## Assigned task
Please copy every line below that contains the string "What".

## Given information
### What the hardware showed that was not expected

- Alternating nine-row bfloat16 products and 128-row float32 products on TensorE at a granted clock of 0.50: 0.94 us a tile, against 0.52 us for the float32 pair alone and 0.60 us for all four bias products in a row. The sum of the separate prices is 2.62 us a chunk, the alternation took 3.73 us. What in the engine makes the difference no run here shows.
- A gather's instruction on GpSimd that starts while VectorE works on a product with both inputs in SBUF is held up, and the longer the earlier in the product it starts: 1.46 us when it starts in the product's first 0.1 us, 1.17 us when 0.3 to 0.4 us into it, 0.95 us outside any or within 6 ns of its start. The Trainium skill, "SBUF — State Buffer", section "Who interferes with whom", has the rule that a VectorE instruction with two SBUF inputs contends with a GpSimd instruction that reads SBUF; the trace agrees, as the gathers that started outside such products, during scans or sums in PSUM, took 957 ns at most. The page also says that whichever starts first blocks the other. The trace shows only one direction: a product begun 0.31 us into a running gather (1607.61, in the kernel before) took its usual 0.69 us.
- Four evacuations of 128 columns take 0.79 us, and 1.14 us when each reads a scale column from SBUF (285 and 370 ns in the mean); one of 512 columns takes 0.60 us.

## Answer to this problem
### What the hardware showed that was not expected
- Alternating nine-row bfloat16 products and 128-row float32 products on TensorE at a granted clock of 0.50: 0.94 us a tile, against 0.52 us for the float32 pair alone and 0.60 us for all four bias products in a row. The sum of the separate prices is 2.62 us a chunk, the alternation took 3.73 us. What in the engine makes the difference no run here shows.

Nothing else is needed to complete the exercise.